Because even the joy was exhaustingly overwhelming. Watching Sam with Ash—holding their baby in his big arms, singing to their son as he adeptly changed his diapers, or even asleep on the couch with Ash on his chest—the TV light from a muted football game flickering across them both …
This current Troubleshooters assignment was supposed to be an easy one. It was a favor, really—providing additional bodyguard assistance to the team safeguarding actor Robin Cassidy’s appearance at a movie premiere while his husband, her very good friend Jules, was stuck back East.
It seemed provident: a simple assignment for her and Sam’s first full night—ever—with both of them working and away from Ash.
Taking down an assailant who was armed with a Nambu pistol on the sidewalk in front of Mann’s Chinese Theatre was the last thing she’d expected to be doing tonight.
And her finger was already tightening on her trigger before the trivial-seeming fact that this was a Nambu flashed through her head again, along with the thought that getting bullets for that thing would had to have been a bitch and a half.
Did they even make them anymore?
The collector he’d stolen the weapon from might’ve had some.
But what brain-shredded druggie, having broken into some rich guy’s house, would know that the pretty, shiny handgun that he’d grabbed from the display case before he fled would need bullets that you couldn’t possibly score at the nearest Wal-Mart? Bullets that you might actually need to time travel back to the 1940s to buy?
Odds were that this Nambu had no rounds in its chamber, that
it was just a prop—and that this ornate man’s true motive here was suicide by celebrity bodyguard.
And regardless of who she was—mother or wife or second in command of Troubleshooters Incorporated,
the
top personal security firm in the United States of America—Alyssa knew that taking this bozo down with no shots fired might not be quicker, but it would be cleaner, on so many levels.
So she launched herself at him. Goal one: get that weapon out of his hands, in case she was wrong about the bullets thing. A well-aimed kick did just that, spinning him away from her, his hand outstretched as he started to scramble after the pistol.
She was still moving and she used her momentum to block his path, her own force pushing her almost past him, so she spun again as he now grabbed for her, clutching at the front of her shirt. But she brought her right elbow up and back, putting all of her strength into a blow that connected squarely with the side of his head.
He lost his grip on her and went down, and, as she continued the turn, she saw Sam, heading back toward her, not even slowing as he bent and scooped up the Nambu, as he raced to her aid.

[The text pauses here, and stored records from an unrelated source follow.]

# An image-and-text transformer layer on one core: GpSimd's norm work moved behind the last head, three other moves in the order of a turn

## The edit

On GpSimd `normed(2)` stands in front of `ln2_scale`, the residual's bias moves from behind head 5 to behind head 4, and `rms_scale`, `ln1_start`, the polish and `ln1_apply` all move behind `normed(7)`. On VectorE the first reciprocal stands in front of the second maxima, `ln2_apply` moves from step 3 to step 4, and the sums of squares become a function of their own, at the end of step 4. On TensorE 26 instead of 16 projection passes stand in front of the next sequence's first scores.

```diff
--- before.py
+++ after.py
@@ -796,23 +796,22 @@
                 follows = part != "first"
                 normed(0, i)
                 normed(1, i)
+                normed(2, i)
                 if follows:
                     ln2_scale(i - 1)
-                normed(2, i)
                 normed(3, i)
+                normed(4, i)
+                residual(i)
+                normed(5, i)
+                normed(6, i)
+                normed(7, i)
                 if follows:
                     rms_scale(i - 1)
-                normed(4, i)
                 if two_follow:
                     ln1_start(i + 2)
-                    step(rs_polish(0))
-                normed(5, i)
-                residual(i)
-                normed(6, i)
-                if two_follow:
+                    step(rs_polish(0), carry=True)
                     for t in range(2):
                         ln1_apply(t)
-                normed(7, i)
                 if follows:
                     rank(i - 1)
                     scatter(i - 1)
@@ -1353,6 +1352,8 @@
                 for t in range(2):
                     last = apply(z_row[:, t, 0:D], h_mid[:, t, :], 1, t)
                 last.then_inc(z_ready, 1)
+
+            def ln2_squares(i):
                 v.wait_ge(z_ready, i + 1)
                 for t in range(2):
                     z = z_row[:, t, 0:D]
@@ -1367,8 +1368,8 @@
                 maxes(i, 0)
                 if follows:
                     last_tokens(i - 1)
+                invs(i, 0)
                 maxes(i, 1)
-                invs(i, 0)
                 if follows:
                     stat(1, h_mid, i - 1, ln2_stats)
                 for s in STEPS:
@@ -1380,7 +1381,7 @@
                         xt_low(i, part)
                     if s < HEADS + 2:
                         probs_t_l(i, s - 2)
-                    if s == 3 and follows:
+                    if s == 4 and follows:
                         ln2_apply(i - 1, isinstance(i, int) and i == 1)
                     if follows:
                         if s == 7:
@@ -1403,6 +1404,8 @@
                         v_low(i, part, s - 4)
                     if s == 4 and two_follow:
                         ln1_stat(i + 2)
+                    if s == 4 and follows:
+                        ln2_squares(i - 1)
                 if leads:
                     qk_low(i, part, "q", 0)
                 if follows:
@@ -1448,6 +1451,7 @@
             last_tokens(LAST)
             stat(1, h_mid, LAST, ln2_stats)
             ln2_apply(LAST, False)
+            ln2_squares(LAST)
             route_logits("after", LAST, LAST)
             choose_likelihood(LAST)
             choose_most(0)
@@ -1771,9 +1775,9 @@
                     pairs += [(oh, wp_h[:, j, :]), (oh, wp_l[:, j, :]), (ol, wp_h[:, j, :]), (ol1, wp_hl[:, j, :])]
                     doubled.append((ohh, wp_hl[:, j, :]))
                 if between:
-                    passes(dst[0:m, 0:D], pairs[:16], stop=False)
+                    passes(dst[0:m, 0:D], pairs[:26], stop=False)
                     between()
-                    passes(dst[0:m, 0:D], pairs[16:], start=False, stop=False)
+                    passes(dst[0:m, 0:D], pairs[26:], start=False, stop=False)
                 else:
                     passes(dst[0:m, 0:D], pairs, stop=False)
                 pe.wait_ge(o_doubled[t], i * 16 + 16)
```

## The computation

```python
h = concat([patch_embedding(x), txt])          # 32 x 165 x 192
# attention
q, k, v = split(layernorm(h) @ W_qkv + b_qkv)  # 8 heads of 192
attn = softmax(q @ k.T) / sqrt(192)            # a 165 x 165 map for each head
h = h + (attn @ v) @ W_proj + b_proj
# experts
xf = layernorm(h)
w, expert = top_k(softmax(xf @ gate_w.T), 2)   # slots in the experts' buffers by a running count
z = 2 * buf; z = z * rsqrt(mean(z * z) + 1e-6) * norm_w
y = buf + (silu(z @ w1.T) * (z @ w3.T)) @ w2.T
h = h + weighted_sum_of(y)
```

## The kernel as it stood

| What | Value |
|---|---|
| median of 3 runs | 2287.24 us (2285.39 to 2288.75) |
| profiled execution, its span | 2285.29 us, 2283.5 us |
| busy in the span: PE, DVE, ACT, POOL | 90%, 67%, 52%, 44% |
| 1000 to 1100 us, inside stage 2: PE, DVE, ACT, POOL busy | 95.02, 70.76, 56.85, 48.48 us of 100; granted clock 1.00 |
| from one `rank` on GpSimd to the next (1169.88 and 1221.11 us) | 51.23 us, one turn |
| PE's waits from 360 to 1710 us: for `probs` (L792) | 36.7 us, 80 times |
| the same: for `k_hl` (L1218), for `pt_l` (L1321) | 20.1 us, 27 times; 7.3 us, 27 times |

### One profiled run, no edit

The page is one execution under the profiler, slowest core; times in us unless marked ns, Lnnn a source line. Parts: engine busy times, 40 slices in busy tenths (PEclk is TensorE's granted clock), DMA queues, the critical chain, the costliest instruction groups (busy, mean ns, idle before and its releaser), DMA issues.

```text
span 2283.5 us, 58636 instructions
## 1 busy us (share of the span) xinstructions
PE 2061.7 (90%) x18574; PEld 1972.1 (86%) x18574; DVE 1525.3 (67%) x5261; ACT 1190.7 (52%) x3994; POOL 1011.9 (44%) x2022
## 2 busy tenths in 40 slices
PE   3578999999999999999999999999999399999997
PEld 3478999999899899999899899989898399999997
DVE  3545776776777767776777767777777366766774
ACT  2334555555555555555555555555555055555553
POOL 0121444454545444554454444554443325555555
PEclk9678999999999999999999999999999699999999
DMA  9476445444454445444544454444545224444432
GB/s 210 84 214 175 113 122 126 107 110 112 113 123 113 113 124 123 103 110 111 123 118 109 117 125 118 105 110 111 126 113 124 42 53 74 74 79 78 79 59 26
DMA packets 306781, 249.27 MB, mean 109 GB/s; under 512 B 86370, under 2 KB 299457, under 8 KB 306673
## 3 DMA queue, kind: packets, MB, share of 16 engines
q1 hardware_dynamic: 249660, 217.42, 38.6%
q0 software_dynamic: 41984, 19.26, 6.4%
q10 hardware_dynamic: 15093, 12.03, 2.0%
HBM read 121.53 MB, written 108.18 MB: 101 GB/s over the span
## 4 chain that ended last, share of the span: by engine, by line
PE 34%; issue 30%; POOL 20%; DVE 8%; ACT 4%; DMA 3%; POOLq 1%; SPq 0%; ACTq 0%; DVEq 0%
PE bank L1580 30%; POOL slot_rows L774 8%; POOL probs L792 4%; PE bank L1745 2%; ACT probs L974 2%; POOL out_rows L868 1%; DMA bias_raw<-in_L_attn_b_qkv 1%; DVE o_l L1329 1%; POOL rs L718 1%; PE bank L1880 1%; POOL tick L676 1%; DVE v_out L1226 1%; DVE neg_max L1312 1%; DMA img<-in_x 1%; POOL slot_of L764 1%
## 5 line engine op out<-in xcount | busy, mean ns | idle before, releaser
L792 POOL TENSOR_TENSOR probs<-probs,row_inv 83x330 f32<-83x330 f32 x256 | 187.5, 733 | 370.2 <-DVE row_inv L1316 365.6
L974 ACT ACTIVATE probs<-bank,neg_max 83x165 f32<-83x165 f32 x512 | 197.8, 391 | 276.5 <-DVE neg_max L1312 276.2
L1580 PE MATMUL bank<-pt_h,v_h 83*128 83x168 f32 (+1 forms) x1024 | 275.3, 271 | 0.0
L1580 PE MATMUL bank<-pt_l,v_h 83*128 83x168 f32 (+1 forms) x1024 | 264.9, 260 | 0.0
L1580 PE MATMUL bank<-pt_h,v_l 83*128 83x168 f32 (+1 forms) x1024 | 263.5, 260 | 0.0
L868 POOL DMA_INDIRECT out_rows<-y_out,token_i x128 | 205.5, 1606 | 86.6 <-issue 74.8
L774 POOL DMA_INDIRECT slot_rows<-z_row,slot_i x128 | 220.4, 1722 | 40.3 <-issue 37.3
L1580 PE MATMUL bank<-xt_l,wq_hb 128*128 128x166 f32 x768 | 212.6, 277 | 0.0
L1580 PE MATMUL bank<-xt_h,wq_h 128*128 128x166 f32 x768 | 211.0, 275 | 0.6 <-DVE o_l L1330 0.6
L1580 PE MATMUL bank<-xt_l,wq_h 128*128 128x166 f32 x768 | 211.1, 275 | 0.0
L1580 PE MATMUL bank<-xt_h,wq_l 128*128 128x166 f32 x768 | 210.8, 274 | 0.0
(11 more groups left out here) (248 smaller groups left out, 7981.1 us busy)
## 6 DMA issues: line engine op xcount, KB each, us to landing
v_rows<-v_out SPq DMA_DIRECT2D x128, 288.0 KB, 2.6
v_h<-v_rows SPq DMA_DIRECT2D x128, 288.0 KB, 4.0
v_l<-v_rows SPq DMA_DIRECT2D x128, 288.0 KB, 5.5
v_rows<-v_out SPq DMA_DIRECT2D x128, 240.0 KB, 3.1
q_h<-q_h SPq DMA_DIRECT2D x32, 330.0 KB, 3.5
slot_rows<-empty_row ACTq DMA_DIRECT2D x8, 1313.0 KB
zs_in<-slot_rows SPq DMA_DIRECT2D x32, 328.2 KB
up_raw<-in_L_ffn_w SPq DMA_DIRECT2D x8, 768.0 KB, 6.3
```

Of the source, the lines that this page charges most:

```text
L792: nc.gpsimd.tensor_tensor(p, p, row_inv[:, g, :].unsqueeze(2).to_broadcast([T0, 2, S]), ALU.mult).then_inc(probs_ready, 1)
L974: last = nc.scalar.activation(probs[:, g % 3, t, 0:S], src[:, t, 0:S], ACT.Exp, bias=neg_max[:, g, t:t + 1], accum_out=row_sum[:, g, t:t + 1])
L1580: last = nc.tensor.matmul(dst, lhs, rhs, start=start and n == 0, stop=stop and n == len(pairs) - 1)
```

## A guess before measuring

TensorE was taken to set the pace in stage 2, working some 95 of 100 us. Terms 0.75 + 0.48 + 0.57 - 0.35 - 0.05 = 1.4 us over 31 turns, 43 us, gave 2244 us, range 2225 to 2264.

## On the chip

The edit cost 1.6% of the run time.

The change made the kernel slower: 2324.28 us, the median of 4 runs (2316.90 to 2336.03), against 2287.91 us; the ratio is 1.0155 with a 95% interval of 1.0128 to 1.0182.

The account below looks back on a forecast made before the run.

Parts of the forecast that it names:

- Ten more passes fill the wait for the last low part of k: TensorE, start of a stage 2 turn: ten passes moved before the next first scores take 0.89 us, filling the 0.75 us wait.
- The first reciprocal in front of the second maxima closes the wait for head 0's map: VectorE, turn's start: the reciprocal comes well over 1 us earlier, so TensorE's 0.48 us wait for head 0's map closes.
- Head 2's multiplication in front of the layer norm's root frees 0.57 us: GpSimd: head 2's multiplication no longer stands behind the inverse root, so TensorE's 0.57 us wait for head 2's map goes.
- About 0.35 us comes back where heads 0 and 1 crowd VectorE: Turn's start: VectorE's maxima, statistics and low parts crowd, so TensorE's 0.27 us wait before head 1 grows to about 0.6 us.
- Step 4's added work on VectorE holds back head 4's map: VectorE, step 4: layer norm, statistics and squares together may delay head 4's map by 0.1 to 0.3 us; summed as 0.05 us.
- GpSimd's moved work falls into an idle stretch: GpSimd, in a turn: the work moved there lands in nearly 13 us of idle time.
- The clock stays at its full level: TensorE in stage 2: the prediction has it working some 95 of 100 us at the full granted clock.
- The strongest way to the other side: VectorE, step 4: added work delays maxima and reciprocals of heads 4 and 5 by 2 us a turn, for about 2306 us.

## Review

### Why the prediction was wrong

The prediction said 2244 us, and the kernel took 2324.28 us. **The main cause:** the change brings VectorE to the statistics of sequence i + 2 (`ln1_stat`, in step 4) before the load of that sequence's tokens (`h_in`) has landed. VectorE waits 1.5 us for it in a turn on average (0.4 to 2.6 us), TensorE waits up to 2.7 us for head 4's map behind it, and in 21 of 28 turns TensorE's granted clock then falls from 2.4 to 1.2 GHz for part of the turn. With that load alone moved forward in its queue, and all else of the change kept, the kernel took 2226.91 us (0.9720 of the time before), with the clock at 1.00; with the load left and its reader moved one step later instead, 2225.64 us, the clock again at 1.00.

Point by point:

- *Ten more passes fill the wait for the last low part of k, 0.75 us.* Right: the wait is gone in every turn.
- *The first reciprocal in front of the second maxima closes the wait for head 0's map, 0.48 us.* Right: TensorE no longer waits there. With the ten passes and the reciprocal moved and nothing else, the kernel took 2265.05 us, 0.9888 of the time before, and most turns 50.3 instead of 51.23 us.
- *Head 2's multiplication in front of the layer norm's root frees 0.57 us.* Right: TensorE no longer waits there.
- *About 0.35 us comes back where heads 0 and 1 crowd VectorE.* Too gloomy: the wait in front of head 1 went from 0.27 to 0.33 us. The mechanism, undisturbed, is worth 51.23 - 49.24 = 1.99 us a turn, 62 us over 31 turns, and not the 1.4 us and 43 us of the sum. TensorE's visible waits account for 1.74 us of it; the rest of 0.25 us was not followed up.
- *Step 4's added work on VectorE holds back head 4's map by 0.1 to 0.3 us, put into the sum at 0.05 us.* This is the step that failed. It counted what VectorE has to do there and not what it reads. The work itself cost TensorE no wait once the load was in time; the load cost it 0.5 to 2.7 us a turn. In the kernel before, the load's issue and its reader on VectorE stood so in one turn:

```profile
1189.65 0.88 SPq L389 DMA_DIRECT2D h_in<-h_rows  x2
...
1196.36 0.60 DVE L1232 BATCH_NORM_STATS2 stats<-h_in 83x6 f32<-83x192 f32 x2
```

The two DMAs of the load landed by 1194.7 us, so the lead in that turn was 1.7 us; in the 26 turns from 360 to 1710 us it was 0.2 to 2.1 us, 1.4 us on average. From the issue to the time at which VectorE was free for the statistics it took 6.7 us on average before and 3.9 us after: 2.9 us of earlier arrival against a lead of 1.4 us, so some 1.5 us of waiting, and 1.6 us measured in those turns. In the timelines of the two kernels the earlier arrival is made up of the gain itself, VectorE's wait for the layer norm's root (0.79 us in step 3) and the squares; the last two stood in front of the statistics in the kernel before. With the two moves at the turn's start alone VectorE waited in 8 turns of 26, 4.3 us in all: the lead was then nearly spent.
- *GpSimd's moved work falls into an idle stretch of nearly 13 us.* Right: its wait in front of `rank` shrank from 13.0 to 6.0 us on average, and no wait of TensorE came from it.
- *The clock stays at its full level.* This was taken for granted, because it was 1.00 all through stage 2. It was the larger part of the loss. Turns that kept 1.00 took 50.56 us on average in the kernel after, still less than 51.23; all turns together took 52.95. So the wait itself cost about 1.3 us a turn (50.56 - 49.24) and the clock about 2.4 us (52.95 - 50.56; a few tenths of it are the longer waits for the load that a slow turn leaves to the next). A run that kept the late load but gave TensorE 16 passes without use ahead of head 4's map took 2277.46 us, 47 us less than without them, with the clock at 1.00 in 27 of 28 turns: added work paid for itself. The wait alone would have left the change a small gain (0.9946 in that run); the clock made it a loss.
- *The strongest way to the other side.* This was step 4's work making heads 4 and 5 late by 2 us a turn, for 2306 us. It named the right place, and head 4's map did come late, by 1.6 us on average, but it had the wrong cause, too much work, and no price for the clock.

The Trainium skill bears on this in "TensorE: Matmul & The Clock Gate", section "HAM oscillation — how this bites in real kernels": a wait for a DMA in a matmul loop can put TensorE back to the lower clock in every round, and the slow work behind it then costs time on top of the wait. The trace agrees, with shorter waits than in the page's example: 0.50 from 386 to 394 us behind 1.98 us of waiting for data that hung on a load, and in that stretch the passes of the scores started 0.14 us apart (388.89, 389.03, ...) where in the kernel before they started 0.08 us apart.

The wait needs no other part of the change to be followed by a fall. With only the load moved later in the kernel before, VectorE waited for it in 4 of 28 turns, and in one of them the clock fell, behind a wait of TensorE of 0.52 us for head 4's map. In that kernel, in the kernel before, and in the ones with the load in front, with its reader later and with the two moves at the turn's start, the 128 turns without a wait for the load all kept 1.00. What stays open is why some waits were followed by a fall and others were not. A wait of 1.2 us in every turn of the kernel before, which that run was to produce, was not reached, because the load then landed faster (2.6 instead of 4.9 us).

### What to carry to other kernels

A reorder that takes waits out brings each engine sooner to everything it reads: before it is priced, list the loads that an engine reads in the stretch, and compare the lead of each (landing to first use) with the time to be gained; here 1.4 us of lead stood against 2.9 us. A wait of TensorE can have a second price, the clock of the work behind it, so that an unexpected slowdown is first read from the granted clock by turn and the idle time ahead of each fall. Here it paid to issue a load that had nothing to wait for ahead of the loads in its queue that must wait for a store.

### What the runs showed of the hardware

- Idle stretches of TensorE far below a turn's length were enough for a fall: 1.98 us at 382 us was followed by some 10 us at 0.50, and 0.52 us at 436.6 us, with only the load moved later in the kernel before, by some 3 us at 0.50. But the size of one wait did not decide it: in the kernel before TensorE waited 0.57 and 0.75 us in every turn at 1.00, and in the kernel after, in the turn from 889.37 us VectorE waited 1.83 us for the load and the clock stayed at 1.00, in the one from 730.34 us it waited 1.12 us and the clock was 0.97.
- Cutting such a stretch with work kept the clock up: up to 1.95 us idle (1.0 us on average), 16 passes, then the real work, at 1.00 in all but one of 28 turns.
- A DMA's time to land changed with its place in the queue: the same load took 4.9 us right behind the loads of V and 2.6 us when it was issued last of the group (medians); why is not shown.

But she was still spinning from that elbow blast and she used the full force of the muscles in her left leg—a leg that had helped carry a very healthy nine-pound baby to term—and she kayoed the attacker with a solid kick to the chin.
He was down, he was done, but her training had been instilled in her—it wasn’t over until the perp was cuffed and searched for additional weapons.
So Alyssa put the safety back on her sidearm and holstered it even as she pushed the man flat, her knee hard in the middle of his back, his cheek against Ginger Rogers’ ridiculously tiny handprints, as she reached into her back pocket for one of the plastic restraints that Troubleshooters Incorporated operatives carried on every bodyguard assignment. She cuffed him quickly, easily, before Sam reached her side.
He was pissed—at her as well as at the gunman. Alyssa could read his familiar body language even out of the corner of her eye. And the crowd that had been stunned into both stillness and silence—it had all happened so fast, she was certain that most of the people hadn’t even seen the assailant’s gun—suddenly seemed to exhale, in unison.